Assigned task
The answer must be every line of the records below that contains the word "norm", copied out.

====== Provided entries

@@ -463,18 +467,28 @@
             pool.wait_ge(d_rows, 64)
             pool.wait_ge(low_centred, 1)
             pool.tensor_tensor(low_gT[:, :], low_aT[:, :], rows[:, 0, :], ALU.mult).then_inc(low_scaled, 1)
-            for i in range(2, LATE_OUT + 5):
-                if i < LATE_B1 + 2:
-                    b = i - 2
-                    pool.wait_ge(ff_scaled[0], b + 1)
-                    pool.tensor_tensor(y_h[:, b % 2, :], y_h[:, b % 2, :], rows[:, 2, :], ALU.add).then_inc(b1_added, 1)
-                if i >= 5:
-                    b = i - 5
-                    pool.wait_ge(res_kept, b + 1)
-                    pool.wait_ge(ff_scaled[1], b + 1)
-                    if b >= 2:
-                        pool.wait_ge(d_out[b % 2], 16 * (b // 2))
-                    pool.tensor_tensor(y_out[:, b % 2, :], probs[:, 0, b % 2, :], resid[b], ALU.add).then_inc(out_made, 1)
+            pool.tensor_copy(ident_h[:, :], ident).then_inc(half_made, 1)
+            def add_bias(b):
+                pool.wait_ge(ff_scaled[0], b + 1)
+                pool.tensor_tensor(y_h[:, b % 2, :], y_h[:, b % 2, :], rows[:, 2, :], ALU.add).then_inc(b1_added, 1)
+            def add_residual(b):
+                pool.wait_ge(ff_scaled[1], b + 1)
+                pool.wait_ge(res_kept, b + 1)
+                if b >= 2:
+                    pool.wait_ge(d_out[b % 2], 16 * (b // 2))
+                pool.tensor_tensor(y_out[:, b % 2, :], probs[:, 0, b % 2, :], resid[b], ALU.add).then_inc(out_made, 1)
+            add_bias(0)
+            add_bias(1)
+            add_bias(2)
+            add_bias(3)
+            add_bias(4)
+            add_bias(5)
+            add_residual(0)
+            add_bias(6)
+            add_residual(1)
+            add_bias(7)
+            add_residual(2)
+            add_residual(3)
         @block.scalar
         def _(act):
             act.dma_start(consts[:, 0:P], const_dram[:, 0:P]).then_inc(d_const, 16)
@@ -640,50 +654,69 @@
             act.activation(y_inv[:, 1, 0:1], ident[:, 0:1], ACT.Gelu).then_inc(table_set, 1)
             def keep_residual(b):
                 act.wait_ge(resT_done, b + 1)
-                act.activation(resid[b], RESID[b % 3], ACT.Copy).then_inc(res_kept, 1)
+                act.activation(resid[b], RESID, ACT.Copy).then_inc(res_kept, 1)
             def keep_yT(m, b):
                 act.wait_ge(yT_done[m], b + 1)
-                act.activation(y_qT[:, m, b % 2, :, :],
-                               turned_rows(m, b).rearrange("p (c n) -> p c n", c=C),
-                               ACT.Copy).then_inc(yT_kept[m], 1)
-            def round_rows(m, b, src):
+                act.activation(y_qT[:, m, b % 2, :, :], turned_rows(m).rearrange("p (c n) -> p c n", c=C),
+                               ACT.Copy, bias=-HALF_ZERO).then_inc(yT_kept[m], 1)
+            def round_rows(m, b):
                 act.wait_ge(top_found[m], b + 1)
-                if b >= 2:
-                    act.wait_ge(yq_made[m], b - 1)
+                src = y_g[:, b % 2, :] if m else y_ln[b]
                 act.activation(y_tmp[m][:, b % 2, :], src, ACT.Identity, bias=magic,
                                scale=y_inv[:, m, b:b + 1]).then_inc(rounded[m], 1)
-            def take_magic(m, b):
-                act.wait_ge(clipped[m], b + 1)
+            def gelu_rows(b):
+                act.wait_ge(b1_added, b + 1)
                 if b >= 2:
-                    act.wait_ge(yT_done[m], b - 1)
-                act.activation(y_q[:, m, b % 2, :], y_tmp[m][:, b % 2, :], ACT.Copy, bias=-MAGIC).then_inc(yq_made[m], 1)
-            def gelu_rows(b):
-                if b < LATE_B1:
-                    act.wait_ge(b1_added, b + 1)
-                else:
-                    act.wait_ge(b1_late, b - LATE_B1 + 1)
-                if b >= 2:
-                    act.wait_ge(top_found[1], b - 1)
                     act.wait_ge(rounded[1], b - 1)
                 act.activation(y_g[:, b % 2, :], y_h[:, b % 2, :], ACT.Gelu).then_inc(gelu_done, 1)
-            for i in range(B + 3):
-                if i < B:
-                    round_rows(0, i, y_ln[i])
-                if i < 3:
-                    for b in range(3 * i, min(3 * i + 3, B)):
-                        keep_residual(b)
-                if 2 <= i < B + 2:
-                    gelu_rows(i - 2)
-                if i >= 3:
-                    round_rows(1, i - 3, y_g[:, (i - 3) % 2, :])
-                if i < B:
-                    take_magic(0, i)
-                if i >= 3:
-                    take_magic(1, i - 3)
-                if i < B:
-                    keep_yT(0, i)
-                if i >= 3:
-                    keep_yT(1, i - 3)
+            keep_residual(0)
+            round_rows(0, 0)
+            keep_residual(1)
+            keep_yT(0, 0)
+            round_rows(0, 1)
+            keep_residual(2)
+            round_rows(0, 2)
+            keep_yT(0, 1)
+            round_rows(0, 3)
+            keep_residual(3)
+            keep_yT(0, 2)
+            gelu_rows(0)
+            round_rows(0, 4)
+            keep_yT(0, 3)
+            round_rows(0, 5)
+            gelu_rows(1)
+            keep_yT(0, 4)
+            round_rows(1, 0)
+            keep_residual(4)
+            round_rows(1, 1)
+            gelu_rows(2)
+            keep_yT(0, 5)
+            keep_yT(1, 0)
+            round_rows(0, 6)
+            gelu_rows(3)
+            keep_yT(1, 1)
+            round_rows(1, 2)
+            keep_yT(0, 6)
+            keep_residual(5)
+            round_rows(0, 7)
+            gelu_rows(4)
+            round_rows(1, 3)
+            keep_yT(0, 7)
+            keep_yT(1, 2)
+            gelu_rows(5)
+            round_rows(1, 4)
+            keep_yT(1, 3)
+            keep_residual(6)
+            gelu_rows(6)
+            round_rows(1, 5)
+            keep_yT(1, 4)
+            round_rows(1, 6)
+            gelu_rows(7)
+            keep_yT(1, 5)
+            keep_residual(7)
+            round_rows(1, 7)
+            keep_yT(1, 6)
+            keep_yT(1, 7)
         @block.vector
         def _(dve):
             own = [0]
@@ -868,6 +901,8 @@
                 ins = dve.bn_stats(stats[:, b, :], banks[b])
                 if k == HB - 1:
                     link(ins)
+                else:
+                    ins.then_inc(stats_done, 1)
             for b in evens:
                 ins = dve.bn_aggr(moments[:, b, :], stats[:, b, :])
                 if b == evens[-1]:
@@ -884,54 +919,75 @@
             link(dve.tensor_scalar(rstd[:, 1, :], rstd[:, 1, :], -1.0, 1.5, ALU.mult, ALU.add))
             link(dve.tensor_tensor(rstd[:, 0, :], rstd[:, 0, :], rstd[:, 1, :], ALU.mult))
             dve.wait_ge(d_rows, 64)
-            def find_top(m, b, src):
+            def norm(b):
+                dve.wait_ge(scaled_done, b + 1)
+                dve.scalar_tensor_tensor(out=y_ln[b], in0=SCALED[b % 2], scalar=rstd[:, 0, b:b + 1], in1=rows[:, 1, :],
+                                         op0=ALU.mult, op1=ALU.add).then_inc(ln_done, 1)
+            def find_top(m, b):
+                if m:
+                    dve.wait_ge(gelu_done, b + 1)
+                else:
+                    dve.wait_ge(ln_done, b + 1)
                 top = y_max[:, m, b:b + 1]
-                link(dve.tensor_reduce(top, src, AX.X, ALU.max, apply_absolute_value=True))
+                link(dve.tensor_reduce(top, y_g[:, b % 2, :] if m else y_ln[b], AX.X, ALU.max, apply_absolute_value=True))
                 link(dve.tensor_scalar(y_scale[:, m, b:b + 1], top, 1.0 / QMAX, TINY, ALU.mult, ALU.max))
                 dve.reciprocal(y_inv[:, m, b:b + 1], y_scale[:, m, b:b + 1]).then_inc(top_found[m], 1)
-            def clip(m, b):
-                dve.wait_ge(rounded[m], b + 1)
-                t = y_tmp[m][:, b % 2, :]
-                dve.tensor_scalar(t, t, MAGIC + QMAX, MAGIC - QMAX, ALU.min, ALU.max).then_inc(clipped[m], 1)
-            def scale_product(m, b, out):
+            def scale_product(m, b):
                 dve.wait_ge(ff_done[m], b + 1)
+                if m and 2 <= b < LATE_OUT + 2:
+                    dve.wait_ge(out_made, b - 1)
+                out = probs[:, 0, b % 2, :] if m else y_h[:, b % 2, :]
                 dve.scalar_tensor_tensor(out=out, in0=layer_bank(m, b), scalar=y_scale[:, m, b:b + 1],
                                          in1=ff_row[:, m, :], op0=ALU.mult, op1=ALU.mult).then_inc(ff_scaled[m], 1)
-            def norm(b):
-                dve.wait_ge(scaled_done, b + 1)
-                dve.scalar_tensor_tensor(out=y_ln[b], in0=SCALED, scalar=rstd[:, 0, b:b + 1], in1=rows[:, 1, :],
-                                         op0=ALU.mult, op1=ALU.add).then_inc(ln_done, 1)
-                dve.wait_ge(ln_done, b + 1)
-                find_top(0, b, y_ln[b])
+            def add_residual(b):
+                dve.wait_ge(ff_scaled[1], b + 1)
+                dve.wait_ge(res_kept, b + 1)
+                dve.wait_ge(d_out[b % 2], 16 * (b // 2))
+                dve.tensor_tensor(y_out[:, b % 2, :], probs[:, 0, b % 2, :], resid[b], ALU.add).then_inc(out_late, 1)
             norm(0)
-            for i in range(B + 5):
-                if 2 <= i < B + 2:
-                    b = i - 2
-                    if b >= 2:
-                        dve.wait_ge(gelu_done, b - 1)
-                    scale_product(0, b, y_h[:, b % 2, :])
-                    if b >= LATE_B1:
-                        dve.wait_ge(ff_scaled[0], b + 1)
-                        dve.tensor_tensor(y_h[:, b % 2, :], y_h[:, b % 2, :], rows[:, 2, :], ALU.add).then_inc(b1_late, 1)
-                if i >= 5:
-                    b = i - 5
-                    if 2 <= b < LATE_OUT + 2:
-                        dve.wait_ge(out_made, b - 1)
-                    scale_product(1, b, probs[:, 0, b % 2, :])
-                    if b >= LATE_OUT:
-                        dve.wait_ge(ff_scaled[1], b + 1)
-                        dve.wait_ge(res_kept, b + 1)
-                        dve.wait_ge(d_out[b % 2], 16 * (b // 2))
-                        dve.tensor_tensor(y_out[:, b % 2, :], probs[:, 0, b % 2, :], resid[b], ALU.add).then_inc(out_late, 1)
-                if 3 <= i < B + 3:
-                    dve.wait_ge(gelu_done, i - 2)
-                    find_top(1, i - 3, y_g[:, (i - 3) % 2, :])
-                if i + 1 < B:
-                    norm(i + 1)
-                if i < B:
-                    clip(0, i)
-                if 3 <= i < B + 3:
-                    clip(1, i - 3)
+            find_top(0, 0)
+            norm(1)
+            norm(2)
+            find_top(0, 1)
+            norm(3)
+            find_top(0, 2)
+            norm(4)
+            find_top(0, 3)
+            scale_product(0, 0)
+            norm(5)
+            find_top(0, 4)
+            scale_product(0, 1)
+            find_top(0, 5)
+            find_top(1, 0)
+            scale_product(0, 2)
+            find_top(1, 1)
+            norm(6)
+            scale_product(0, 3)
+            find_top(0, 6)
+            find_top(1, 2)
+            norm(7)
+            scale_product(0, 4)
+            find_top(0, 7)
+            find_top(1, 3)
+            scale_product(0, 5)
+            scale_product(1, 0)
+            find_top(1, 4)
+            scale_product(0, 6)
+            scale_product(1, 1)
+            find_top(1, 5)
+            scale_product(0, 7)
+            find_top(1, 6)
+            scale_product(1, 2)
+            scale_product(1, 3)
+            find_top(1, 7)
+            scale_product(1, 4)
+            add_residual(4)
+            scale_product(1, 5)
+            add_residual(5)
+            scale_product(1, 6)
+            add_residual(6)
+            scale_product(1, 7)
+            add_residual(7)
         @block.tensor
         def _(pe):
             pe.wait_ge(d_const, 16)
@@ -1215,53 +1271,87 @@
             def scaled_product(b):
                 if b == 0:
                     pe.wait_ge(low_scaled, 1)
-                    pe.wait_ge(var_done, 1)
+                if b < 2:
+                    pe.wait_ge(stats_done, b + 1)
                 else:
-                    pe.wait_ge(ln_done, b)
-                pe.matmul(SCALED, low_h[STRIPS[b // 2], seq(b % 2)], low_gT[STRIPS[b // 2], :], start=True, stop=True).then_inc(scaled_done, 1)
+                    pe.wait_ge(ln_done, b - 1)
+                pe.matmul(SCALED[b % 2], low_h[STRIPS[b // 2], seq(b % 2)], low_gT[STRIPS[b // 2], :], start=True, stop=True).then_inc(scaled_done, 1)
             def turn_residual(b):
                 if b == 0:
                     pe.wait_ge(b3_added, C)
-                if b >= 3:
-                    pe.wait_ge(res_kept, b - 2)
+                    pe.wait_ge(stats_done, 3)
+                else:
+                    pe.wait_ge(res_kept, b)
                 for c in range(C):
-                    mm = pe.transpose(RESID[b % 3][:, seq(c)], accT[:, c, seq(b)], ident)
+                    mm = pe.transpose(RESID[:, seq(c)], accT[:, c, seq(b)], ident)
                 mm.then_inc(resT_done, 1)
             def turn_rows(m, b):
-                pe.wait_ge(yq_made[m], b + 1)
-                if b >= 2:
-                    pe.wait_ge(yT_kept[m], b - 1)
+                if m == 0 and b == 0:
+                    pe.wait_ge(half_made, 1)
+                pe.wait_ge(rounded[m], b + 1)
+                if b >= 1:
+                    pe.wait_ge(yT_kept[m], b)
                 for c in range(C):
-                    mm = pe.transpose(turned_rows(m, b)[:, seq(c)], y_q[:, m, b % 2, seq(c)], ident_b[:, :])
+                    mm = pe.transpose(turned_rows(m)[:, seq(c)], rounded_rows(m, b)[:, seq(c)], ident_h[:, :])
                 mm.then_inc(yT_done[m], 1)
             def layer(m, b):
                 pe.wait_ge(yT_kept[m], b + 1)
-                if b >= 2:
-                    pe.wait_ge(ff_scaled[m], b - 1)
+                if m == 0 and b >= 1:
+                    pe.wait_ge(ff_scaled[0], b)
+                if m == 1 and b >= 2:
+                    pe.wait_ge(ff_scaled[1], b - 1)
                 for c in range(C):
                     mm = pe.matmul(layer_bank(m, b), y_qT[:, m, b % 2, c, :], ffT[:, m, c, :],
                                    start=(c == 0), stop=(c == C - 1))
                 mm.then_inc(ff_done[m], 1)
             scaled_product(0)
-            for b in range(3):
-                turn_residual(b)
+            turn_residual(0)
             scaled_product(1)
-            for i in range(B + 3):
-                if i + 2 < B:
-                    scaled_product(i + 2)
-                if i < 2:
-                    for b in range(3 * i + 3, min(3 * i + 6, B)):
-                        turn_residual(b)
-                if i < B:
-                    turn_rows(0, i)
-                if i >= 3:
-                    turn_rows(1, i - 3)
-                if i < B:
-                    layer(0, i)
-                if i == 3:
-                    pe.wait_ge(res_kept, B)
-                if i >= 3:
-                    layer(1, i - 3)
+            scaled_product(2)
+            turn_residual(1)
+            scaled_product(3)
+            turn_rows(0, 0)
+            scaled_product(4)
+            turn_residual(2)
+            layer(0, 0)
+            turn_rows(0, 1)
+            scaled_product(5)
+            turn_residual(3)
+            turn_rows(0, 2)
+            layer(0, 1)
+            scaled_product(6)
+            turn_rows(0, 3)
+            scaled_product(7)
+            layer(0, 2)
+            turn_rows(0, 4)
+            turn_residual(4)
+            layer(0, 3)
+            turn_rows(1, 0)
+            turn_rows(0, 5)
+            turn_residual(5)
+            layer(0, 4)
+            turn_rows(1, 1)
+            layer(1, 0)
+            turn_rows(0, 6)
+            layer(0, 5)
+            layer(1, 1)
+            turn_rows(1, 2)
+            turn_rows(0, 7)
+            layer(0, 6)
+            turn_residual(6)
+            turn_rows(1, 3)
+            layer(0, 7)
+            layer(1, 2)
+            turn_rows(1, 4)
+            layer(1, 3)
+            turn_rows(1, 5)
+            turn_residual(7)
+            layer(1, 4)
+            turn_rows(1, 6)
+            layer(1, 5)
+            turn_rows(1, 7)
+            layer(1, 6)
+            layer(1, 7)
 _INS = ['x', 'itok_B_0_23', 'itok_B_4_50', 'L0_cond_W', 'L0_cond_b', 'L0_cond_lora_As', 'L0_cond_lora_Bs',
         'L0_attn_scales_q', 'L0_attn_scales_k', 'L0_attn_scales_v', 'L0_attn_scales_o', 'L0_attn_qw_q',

============

Answer box
+            def norm(b):
-            def norm(b):
             norm(0)
-                    norm(i + 1)
+            norm(1)
+            norm(2)
+            norm(3)
+            norm(4)
+            norm(5)
+            norm(6)
+            norm(7)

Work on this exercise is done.